I understand how segmentation works, and that paging is the preferred way for memory access in modern operating systems. But I am not sure about the way the segment registers are unused:
A funny combination of them, perhaps. What happens from a high level (if it can be called high) perspective is that most segments are configured with a base of 0 and a limit of 0xFFFFFFFF (fs
and gs
may be used for special purposes though).
But configuring a segment with a non-zero base may have performance consequences. For example on AMD K8 and K10, configuring the code segment to have a non-zero base increases the latency of branch mispredictions by two cycles, and a general address costs a cycle longer to compute if a segment with a non-zero base is involved. This may mean that the processor has a special fast-path for segments with a base of zero, so that the base does not participate in the calculation of the address at all rather than adding zero (which would still take time).

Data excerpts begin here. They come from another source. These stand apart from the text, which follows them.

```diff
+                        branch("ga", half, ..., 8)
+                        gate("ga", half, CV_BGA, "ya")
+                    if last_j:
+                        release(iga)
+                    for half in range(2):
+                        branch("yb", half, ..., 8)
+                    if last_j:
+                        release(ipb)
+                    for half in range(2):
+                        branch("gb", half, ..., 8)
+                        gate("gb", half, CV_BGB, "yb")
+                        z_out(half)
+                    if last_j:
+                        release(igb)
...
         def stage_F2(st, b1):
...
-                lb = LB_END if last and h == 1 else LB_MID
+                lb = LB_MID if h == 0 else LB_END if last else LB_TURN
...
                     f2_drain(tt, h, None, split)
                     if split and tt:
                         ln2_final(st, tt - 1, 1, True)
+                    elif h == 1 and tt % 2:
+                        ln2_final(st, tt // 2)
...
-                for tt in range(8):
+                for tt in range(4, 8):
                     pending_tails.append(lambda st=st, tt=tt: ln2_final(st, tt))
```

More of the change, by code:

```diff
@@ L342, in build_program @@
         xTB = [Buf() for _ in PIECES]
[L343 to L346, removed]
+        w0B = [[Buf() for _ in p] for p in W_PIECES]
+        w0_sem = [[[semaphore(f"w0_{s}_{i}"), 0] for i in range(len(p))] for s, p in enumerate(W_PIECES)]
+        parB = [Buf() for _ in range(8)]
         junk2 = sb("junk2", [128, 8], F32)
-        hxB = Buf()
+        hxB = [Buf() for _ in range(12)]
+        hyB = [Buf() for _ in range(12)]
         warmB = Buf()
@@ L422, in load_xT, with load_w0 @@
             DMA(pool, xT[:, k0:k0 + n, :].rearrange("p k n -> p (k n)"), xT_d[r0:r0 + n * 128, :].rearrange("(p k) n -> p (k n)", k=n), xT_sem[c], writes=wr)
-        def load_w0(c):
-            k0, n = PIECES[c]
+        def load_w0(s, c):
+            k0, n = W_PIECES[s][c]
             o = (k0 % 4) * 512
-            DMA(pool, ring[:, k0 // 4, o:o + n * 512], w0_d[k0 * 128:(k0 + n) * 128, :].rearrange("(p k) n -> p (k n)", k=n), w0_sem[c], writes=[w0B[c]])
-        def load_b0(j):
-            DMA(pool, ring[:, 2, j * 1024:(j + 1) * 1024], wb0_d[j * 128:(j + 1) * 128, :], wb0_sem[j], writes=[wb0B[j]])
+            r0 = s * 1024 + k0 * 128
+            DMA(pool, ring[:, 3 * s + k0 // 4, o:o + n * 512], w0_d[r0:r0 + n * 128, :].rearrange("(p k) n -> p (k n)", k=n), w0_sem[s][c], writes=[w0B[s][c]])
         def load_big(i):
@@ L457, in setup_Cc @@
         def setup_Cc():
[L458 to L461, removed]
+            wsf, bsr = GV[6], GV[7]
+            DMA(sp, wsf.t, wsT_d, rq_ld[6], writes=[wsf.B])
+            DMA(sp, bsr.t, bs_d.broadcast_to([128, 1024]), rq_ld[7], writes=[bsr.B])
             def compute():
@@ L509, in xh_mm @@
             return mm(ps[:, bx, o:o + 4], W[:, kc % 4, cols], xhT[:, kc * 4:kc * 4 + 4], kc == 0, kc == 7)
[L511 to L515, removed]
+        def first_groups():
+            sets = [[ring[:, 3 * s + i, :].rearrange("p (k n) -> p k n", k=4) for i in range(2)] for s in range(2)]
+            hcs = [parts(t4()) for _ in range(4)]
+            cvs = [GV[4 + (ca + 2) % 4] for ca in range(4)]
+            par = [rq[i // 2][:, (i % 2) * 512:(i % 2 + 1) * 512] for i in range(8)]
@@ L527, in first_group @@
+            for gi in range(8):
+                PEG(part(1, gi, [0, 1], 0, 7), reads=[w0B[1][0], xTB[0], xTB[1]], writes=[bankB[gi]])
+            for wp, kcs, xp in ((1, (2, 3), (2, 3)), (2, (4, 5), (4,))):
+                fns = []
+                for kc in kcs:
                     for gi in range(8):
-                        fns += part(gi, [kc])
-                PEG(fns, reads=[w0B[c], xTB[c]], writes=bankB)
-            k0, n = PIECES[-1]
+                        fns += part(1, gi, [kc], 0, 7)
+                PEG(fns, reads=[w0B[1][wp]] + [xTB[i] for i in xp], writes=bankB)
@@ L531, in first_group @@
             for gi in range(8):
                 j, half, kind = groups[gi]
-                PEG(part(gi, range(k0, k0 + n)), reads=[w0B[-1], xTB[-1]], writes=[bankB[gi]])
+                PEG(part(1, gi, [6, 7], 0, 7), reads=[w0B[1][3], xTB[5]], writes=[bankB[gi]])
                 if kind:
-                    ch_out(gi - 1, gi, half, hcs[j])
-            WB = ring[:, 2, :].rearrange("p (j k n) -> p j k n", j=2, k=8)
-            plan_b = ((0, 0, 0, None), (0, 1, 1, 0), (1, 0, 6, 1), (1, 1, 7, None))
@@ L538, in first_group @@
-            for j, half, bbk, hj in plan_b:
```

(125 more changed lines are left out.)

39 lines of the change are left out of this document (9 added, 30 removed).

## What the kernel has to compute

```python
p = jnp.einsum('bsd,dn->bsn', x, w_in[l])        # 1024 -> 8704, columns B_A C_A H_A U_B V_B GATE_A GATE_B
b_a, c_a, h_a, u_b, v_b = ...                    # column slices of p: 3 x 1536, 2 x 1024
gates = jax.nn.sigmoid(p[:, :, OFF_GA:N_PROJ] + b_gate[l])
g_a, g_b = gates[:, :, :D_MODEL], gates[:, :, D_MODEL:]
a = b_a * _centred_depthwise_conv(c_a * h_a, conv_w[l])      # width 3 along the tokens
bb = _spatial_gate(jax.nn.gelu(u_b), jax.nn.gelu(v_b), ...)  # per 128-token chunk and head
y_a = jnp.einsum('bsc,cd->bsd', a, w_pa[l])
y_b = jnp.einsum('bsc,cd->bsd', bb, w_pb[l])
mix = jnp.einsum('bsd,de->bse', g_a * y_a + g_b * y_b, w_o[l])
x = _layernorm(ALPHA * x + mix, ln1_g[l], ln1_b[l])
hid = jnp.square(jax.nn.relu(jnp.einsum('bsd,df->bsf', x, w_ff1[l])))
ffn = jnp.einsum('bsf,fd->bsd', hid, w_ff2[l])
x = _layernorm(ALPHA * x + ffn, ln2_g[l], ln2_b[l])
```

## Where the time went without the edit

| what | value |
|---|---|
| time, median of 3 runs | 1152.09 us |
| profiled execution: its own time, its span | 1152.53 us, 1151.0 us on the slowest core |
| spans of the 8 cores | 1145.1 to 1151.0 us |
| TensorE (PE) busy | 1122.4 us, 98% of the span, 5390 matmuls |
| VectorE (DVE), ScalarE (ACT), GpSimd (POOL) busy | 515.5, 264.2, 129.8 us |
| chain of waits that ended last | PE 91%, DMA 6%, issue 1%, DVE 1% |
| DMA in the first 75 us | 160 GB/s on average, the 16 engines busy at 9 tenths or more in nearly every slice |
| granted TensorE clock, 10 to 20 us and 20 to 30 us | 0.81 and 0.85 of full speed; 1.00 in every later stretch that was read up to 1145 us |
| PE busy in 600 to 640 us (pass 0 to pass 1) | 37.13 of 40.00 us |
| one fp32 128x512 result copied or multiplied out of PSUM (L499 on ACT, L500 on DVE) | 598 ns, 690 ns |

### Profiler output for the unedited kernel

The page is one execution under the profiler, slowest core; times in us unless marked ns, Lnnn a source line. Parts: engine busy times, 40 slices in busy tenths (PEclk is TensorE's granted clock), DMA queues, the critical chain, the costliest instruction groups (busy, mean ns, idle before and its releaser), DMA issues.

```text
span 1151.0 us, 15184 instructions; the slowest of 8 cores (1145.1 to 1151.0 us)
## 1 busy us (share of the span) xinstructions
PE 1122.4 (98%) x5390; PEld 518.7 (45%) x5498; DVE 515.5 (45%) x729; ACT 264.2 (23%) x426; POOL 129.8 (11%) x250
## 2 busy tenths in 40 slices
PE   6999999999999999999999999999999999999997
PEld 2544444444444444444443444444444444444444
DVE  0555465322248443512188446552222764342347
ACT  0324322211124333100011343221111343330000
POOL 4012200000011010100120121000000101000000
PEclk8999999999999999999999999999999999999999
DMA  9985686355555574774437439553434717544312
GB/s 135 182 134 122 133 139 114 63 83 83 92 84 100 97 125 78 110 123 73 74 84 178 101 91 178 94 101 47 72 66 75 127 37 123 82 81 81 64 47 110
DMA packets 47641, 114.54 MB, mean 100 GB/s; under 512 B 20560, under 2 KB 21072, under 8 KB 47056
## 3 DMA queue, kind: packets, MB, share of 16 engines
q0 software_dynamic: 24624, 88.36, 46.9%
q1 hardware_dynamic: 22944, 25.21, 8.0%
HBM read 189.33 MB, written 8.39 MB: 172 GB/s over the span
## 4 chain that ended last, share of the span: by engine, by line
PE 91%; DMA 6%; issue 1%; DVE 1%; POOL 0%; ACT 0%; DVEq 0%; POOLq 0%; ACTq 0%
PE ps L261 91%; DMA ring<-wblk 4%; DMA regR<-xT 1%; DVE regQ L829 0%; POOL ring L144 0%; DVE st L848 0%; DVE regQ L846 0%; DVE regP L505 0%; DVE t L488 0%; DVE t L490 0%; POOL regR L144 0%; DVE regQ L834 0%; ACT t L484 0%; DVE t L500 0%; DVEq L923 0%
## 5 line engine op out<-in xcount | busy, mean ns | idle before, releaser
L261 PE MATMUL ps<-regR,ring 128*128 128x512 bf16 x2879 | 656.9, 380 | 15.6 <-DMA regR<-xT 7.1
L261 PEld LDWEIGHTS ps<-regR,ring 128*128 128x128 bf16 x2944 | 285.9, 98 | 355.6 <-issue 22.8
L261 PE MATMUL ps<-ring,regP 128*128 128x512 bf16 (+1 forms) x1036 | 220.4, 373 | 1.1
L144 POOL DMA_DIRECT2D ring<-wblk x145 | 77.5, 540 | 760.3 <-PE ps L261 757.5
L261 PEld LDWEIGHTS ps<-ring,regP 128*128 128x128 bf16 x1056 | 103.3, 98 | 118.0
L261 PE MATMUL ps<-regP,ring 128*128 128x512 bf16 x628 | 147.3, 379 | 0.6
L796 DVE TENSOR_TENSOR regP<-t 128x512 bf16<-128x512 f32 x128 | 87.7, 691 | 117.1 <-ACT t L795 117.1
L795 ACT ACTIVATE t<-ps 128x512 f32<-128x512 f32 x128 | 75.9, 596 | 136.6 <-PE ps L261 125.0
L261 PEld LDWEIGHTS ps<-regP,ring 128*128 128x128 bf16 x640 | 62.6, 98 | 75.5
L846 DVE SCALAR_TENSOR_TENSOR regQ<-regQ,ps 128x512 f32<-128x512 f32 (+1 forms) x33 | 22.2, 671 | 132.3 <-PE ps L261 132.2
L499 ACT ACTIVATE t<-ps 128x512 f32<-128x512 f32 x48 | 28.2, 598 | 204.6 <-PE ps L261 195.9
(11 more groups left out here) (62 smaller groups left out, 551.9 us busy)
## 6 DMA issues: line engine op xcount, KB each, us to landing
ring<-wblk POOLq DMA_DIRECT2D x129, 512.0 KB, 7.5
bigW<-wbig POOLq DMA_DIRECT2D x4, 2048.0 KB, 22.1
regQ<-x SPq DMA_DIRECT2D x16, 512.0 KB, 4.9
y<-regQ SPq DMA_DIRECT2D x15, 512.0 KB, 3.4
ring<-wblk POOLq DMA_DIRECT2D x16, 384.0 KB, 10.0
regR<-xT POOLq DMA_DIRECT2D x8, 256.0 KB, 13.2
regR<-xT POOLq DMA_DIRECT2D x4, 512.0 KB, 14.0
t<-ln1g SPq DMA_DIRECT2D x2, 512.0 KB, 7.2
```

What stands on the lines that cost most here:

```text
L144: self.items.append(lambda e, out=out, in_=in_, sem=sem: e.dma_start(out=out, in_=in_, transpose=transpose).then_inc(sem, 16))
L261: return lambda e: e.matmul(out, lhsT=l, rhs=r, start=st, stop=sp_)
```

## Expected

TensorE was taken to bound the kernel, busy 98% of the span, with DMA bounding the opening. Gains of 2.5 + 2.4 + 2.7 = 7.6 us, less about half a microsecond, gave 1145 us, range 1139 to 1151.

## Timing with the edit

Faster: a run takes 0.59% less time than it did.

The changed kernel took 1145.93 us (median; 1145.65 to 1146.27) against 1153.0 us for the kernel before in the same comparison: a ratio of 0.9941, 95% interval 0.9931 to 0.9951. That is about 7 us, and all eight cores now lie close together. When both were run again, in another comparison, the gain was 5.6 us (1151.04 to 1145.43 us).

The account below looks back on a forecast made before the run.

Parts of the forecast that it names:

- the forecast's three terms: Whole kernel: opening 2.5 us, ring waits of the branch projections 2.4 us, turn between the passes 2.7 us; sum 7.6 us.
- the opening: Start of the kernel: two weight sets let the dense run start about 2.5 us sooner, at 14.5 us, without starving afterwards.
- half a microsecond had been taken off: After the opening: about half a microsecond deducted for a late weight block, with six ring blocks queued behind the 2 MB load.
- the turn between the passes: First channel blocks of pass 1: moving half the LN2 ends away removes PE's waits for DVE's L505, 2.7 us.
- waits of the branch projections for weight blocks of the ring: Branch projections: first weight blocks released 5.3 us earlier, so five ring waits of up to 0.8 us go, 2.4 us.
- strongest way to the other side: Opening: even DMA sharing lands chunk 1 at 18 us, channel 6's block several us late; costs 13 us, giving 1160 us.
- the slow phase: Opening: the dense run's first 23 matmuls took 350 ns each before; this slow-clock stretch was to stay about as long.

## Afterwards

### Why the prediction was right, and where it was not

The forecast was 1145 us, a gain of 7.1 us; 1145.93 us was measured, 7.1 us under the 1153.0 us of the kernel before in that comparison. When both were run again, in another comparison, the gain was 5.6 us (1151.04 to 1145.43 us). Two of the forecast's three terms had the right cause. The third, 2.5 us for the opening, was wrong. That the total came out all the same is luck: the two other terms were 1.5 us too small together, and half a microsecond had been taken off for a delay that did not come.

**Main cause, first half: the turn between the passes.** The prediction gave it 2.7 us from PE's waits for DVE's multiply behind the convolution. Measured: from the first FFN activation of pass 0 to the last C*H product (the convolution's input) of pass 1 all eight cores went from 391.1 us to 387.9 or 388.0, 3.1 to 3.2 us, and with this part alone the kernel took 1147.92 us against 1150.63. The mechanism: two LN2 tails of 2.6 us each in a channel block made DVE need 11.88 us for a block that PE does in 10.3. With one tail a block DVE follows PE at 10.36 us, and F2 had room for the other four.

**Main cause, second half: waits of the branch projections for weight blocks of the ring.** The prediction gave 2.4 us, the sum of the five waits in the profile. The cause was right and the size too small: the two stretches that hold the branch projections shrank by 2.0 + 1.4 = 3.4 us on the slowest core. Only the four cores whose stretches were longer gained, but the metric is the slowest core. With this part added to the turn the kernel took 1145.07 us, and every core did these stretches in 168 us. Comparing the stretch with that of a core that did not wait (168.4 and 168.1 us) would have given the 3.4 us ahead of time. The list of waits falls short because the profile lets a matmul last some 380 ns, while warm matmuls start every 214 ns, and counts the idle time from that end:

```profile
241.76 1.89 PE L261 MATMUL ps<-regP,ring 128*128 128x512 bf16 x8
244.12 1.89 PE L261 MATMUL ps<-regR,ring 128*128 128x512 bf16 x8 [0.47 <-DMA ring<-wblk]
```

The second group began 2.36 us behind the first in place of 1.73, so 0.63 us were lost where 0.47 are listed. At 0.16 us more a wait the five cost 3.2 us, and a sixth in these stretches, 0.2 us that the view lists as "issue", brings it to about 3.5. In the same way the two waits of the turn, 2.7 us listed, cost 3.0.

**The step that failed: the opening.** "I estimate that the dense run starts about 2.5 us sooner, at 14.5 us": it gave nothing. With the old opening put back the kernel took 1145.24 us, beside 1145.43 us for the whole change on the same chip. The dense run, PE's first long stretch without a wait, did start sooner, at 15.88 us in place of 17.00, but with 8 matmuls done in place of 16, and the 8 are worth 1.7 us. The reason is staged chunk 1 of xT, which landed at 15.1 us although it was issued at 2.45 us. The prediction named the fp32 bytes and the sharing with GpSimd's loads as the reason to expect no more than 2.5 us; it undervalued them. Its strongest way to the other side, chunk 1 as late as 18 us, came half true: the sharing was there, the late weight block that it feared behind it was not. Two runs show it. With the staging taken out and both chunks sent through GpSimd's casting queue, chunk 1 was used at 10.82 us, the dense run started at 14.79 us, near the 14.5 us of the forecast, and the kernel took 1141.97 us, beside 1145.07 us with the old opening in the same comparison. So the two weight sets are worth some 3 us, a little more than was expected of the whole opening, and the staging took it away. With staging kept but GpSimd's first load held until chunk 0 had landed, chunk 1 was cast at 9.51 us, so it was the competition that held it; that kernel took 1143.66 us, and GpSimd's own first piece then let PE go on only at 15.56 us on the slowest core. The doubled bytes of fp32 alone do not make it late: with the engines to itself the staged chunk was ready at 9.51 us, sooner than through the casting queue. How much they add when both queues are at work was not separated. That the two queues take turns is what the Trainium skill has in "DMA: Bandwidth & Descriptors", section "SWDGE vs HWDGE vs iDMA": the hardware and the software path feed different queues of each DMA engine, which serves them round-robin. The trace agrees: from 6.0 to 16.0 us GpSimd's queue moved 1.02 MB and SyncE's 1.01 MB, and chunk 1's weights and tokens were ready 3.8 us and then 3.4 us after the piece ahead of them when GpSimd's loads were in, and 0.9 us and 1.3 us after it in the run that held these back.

I could find no reference to this effect existing on any other µarchs, but it may not be fully explored because it is a relatively rare effect, especially in performance-sensitive code. In a quick test, a similar effect seems to exist on Haswell, with this code (skips some trivial set-up):
.loop:
mov rax, [rsp+rax]
add ecx, 1
jnz .loop
Running two cycles per iteration faster (5 cycles/iteration) than this code (7 cycles/iteration):
.loop:
mov rax, [gs:rax]
add ecx, 1
jnz .loop
Possibly that means that more Intel µarchs are effected as well, though perhaps this is inaccurate since no segment is involved in the first code at all (since it's 64bit code) and perhaps that is what mattered.